Excerpted data —
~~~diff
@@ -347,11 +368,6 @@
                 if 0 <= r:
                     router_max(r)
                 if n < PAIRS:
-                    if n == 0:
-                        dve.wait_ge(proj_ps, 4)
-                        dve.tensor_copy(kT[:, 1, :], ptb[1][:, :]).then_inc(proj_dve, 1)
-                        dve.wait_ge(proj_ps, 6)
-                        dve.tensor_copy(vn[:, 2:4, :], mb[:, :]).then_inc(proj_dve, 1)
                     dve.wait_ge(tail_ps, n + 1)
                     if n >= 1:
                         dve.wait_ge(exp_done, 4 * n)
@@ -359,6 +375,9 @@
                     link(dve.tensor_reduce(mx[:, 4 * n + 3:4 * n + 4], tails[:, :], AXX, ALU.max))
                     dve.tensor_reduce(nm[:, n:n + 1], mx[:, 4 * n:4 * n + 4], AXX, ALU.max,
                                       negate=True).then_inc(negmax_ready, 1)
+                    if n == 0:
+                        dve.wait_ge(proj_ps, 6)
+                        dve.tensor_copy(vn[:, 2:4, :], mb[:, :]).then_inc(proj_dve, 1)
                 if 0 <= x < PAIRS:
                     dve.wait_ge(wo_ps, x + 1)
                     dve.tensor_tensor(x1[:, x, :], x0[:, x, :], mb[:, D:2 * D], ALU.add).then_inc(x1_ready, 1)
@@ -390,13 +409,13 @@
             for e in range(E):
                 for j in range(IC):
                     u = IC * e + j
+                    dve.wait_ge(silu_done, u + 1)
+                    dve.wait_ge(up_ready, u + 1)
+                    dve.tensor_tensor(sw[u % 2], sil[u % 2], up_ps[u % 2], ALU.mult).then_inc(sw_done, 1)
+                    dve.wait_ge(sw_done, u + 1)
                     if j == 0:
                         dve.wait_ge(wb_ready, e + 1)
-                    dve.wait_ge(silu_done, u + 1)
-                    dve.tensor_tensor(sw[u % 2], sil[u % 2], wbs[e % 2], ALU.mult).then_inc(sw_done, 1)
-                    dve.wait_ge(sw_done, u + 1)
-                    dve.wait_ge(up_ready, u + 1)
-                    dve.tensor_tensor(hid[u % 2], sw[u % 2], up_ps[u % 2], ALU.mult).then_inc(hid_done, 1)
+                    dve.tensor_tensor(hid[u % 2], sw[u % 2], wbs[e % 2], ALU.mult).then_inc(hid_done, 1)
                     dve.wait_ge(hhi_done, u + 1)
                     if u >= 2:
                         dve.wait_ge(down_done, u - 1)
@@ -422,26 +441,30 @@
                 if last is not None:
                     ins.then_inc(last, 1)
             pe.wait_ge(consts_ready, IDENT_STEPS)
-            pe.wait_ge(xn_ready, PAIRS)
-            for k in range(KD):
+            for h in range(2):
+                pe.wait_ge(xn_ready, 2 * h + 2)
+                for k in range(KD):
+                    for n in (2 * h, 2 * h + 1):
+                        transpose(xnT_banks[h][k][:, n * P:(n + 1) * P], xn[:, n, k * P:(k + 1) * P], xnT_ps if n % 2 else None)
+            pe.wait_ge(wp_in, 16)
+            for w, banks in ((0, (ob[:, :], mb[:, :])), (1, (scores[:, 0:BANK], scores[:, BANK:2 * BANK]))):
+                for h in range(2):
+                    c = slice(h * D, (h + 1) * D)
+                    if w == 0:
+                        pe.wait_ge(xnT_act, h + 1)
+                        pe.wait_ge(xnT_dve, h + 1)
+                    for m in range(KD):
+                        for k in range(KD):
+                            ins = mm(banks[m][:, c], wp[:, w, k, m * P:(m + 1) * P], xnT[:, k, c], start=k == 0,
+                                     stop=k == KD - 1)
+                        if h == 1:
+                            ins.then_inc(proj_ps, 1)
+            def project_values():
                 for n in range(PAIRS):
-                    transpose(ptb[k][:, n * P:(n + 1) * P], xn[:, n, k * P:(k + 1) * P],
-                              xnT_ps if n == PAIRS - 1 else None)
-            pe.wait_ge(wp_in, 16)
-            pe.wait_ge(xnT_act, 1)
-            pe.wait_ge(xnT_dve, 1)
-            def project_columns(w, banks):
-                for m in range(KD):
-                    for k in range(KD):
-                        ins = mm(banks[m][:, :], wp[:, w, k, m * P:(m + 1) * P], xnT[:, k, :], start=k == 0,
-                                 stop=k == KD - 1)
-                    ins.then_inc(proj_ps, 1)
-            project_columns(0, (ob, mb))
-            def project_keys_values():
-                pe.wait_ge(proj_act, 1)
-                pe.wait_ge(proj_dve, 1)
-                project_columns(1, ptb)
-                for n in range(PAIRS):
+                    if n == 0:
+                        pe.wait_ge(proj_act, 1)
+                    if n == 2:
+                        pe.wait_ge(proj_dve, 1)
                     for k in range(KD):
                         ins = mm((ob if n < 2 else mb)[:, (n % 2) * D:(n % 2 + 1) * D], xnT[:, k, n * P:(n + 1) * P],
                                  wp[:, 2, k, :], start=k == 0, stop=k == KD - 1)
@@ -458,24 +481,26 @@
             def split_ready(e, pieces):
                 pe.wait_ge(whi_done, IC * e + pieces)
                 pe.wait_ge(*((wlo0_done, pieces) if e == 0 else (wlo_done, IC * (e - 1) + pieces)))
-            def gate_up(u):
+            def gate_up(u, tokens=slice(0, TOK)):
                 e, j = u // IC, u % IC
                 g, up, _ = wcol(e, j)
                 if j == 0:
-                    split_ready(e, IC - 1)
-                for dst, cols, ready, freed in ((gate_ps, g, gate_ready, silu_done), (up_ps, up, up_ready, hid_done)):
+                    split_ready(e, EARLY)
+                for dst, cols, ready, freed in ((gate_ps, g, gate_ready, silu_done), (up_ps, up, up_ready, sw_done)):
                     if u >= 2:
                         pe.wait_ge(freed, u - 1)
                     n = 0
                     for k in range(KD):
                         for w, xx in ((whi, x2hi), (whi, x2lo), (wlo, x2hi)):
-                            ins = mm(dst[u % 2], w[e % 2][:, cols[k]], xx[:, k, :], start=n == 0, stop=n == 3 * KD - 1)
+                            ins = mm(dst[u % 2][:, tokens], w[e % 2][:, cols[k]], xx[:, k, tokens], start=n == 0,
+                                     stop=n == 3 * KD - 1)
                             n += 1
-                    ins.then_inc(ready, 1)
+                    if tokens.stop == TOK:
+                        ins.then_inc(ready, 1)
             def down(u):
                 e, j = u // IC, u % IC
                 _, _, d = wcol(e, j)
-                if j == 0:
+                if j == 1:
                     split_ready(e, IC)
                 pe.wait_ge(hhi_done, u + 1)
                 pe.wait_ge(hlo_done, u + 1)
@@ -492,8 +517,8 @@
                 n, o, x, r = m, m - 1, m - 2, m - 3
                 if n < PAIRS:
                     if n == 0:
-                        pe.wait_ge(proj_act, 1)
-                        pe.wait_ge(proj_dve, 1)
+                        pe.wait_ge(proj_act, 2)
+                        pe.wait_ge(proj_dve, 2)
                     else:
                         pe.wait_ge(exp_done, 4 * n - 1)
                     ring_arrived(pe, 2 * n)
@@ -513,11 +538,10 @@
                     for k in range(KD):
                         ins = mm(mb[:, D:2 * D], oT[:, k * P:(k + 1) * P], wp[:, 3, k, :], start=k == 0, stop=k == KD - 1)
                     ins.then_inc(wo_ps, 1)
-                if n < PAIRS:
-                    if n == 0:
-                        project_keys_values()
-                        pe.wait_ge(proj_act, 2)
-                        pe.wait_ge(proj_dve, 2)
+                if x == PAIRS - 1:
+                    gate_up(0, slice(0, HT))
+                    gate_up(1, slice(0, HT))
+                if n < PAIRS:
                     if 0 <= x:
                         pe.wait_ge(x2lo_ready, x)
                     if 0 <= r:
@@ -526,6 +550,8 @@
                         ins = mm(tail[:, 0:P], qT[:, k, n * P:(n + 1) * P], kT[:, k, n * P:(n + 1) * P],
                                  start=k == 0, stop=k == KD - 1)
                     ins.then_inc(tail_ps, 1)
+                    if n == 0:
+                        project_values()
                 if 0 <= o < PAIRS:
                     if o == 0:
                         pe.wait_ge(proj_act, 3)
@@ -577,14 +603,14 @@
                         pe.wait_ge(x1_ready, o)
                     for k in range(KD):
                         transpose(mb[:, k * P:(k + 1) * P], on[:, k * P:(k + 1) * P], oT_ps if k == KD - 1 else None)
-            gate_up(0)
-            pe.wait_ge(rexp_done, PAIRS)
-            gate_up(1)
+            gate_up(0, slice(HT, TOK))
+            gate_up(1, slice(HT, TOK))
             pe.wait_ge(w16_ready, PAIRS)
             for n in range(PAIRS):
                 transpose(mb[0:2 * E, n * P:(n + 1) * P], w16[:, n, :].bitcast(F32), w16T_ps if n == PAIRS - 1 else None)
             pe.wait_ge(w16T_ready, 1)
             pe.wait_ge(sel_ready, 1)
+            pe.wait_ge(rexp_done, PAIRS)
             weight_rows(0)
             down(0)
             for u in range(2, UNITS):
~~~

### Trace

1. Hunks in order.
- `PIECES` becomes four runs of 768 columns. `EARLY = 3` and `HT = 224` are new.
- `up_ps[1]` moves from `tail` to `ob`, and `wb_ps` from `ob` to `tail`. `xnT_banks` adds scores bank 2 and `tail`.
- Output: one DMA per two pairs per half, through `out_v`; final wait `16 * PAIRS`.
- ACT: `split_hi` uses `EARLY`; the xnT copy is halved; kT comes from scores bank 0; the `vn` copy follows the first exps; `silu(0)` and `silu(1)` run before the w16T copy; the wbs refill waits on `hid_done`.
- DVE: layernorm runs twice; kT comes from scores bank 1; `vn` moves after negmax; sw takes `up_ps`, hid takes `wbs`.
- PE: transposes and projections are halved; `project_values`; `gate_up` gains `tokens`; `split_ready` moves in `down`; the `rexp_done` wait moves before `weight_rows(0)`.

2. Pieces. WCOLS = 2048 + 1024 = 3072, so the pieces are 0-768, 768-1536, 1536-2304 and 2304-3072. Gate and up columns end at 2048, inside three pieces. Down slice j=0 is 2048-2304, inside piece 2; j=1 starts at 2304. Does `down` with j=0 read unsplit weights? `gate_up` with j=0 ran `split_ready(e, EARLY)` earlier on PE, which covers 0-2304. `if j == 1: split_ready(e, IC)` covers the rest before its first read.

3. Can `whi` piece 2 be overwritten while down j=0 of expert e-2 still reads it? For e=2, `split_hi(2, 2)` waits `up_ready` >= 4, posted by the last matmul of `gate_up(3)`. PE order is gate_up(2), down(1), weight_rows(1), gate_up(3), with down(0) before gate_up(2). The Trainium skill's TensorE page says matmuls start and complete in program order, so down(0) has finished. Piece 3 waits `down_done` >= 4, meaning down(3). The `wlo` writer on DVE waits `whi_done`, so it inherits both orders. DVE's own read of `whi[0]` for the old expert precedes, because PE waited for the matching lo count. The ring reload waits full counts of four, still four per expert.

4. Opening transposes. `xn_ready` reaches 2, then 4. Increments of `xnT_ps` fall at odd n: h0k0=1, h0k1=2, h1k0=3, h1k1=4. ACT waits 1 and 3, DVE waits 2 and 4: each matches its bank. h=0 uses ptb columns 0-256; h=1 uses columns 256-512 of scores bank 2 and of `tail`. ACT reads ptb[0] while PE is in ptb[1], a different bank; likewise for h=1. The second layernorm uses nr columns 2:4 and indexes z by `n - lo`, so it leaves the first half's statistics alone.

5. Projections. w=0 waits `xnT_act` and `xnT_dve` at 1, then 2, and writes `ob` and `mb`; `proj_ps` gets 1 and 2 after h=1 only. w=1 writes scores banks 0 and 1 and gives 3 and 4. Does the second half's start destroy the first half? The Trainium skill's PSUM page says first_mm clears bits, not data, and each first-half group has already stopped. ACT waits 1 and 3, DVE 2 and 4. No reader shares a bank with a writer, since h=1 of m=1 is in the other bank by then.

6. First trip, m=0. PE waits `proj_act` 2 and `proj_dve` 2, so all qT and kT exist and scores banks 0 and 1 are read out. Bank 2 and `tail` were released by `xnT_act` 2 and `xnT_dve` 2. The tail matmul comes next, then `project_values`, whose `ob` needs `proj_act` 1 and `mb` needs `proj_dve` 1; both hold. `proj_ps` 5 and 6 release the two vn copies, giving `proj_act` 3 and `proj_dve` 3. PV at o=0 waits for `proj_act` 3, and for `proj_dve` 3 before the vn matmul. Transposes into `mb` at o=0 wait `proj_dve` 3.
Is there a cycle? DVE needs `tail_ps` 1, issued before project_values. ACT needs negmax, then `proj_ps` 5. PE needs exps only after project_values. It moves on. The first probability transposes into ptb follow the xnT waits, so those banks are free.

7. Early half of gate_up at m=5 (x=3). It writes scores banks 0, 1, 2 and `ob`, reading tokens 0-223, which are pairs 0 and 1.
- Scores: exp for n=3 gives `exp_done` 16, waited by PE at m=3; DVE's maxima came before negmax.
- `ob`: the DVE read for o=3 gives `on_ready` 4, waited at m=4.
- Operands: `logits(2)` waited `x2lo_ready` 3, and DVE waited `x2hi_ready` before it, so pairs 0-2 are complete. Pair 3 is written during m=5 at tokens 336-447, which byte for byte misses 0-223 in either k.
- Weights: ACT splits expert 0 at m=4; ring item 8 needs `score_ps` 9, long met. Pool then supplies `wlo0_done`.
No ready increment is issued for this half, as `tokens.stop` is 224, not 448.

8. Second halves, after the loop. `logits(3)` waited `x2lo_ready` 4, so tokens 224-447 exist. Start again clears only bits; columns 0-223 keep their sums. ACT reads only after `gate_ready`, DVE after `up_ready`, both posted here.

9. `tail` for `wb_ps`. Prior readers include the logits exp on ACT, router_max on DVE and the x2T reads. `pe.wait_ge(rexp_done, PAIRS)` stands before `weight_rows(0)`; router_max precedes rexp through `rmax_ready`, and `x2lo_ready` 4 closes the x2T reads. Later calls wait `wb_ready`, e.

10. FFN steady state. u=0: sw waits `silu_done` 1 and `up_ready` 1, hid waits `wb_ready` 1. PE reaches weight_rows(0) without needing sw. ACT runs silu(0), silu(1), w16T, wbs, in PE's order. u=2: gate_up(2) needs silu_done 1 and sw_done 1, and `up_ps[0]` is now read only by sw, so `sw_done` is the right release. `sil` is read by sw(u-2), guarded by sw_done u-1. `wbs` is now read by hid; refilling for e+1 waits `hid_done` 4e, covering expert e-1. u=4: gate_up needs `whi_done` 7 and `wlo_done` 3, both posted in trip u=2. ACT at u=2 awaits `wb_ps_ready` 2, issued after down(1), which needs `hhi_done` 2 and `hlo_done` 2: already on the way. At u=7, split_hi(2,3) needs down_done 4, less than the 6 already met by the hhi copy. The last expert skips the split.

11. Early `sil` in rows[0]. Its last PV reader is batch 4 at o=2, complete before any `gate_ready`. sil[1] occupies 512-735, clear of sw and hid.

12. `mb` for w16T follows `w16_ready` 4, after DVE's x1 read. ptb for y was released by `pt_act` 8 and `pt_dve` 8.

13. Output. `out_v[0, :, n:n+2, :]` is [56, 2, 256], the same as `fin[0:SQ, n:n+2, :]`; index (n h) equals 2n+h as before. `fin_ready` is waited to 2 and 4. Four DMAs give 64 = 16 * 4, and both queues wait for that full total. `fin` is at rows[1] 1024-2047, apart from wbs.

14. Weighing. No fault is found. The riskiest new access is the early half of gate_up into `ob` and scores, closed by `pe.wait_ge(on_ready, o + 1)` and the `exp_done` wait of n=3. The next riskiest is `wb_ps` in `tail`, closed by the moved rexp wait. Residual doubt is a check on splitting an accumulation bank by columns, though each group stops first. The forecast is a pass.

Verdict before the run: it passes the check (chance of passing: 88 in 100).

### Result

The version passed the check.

What is needed — Each line holding the word "bits" must be copied from the data.

Exercise result —
5. Projections. w=0 waits `xnT_act` and `xnT_dve` at 1, then 2, and writes `ob` and `mb`; `proj_ps` gets 1 and 2 after h=1 only. w=1 writes scores banks 0 and 1 and gives 3 and 4. Does the second half's start destroy the first half? The Trainium skill's PSUM page says first_mm clears bits, not data, and each first-half group has already stopped. ACT waits 1 and 3, DVE 2 and 4. No reader shares a bank with a writer, since h=1 of m=1 is in the other bank by then.
8. Second halves, after the loop. `logits(3)` waited `x2lo_ready` 4, so tokens 224-447 exist. Start again clears only bits; columns 0-223 keep their sums. ACT reads only after `gate_ready`, DVE after `up_ready`, both posted here.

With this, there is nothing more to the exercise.